Beyond the creative concerns, GenAI has broader consequences, and everything ties into the original question.

Free spam for everyone, everywhere

The cost of spam is reduced to zero whereas the cost of spam detection is incredible. This is true for music, images, text. It results in paranoia and witch hunts.

Artist falsely accused of using AI, bullied off platform.

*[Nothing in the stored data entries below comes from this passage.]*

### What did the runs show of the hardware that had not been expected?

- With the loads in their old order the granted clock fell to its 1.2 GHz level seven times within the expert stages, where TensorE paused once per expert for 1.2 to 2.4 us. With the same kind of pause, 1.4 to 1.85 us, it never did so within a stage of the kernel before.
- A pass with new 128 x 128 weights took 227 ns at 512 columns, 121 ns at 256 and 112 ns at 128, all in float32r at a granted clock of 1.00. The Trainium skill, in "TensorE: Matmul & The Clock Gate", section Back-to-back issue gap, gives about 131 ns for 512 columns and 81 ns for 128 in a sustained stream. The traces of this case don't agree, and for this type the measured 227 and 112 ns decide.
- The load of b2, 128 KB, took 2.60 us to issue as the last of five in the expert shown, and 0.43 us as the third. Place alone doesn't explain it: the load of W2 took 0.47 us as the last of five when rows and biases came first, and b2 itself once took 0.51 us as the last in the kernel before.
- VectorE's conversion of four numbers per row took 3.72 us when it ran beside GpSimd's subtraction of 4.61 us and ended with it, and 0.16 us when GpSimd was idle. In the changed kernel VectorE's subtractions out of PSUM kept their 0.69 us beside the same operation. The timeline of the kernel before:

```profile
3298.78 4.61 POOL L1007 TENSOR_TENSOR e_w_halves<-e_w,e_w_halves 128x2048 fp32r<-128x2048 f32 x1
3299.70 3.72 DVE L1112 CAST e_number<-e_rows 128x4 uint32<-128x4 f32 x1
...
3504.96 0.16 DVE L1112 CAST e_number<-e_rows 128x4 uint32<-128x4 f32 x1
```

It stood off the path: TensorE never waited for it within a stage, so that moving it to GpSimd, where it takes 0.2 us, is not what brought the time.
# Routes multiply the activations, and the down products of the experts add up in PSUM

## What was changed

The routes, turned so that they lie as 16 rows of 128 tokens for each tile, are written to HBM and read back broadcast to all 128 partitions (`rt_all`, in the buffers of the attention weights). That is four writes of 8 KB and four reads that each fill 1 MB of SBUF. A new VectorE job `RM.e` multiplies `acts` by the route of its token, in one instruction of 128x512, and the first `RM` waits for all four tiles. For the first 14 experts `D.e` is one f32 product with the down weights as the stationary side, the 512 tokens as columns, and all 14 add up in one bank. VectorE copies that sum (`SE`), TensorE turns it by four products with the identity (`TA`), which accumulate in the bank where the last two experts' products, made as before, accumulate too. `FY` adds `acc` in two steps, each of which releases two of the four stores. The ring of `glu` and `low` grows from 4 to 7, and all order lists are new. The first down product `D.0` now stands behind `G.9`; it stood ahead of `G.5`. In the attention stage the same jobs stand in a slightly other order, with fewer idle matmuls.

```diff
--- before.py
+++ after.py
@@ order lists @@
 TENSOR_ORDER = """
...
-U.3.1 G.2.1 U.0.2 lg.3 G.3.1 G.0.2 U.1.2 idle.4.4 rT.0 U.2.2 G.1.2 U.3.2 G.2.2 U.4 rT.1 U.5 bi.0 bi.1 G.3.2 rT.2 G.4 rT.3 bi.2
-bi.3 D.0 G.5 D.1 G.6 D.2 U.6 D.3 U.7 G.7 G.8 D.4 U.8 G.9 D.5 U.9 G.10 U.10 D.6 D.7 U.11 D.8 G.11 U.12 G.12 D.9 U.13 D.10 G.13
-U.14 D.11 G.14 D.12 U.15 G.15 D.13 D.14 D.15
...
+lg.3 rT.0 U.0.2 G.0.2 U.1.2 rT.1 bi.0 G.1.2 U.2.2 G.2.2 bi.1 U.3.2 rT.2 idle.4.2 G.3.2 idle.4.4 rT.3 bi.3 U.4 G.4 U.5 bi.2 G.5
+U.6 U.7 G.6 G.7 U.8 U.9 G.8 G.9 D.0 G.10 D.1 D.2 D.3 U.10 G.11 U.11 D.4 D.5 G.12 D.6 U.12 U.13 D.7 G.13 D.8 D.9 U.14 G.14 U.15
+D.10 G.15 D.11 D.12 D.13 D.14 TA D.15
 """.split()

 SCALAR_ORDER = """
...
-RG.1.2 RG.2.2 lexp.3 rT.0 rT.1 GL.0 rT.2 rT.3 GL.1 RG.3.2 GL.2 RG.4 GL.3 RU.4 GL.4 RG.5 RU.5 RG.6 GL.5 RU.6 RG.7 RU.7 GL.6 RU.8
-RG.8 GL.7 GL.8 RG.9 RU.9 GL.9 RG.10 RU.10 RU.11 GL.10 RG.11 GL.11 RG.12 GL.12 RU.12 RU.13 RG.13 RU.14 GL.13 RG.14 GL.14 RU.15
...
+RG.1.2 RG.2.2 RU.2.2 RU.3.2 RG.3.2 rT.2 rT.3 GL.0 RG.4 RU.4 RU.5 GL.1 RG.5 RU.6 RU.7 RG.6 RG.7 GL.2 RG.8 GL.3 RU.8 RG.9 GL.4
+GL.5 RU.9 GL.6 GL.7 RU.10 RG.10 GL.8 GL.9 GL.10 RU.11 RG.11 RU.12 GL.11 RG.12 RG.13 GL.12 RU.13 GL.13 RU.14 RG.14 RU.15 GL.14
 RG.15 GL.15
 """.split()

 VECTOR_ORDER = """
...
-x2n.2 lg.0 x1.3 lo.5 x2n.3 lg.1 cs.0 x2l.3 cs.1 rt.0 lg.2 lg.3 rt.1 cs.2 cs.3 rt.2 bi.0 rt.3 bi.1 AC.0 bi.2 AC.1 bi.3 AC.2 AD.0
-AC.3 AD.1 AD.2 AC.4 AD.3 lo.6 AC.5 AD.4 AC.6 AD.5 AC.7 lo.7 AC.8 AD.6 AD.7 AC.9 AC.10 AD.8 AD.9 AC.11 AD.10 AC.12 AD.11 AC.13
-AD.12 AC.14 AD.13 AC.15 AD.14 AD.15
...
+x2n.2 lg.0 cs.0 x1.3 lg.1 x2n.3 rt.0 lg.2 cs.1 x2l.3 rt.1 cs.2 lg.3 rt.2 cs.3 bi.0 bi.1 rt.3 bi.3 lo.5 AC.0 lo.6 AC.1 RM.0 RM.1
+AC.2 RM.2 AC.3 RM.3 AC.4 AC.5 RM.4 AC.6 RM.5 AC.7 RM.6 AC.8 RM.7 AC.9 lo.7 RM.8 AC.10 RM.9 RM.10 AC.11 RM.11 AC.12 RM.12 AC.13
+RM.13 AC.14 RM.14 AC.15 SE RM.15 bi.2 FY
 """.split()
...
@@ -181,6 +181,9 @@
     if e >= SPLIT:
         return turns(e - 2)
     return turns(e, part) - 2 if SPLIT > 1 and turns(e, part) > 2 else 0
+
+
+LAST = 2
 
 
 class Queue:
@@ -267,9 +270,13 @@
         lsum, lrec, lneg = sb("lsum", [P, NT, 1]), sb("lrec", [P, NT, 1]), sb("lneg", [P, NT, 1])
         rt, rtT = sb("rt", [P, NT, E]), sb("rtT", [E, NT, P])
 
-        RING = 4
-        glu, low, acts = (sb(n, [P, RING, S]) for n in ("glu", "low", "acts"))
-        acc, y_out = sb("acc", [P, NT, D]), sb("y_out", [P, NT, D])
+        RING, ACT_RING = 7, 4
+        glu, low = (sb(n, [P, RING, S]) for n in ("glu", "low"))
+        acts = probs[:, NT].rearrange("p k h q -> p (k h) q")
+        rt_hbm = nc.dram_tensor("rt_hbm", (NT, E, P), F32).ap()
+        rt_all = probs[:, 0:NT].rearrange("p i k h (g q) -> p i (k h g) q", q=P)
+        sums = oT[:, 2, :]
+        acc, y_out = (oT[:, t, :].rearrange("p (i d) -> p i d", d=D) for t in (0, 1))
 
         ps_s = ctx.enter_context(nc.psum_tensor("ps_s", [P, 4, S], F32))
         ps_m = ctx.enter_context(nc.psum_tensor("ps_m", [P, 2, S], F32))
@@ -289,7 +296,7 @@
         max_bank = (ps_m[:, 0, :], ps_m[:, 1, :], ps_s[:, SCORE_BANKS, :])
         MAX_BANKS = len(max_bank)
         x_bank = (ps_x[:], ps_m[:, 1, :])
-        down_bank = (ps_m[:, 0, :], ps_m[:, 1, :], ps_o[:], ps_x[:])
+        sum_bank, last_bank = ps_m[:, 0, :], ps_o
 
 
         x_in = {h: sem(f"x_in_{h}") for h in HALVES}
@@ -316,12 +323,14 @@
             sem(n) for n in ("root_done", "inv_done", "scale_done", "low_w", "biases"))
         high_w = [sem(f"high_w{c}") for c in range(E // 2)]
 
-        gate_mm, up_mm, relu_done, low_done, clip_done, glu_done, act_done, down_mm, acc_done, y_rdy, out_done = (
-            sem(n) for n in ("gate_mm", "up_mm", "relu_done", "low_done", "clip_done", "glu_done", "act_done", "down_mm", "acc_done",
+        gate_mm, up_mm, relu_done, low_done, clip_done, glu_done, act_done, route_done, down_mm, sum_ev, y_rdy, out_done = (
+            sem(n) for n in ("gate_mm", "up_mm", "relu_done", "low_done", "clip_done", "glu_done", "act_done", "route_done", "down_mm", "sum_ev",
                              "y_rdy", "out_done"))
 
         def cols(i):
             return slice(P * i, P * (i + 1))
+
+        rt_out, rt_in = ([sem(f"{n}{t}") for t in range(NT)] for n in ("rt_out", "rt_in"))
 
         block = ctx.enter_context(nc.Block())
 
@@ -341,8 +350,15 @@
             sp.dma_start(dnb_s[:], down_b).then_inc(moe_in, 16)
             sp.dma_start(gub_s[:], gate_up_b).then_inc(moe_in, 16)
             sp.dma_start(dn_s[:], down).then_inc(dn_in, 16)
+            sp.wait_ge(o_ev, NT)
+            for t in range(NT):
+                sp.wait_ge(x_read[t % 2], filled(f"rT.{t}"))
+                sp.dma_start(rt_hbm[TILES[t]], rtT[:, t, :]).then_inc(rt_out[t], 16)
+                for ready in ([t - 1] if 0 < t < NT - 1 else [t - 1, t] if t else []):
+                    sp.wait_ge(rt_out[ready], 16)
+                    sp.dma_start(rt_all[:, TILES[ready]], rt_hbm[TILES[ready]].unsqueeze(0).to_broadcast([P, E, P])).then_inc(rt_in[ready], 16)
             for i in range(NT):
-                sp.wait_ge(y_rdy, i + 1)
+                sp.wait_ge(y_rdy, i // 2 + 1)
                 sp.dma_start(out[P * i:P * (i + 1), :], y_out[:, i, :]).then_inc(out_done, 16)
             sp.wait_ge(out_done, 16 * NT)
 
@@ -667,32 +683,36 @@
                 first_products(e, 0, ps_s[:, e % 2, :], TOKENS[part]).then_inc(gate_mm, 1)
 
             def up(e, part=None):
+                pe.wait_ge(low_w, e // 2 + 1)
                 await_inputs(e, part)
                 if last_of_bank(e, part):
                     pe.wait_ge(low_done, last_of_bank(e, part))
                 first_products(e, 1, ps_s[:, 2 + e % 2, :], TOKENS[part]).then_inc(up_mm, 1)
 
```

It also results in massive spam in digital places; these are results on Amazon on a simple technical query. All top results are AI generated ‘books’.

Amazon search results flooded with AI-generated books. AI-generated author publishing one technical book per week.

These authors are able to generate about one highly technical book per week. Honestly, these are rookie numbers, why not add 12000 blog posts in a single commit?

It is unclear how this battle will unfold, but the most likely outcome is more pollution, but also more invasive scrutiny.

Learning

LLMs can be used not as shortcuts but as teachers, providing feedback and analysis of surprising quality. Research suggests that most people who use them use them the wrong way. To paraphrase, excessive reliance on Generative AI can lead to cognitive atrophy, characterized by reduced memory, concentration, and analytical skills. (How AI Impacts Skill Formation)

While there are many studies suggesting similar conclusions, to the best of my knowledge none show positive effects. This suggests positive effects may be very localized to specific individuals, and/or offset by the negatives.

New systems tailored to learning may be able to address this, and there is already some work in this direction, most notably by Andrej Karpathy; the financial incentives are well aligned for this use case.

Future work

At their heart, generative AI tools are probabilistic models. It is very hard to improve on some of their limitations, as even access to a tool giving the right answer to a problem might be ignored. For programming, this means giving access to theorem provers such as Lean or Coq to the LLM to circumvent the issue.

However, the tremendous rate of progress means there are new tools and new opportunities. So even very niche tools targeting experts might become financially viable. This includes needing less data to train specific tasks, and there are already companies working on this, although it is still “enterprise”.

PS: I have been sitting on this one for about a year. The problem is more important than ever, and still as difficult as it was.

PPS: A number of unfinished drafts of accompanying posts will be published soon.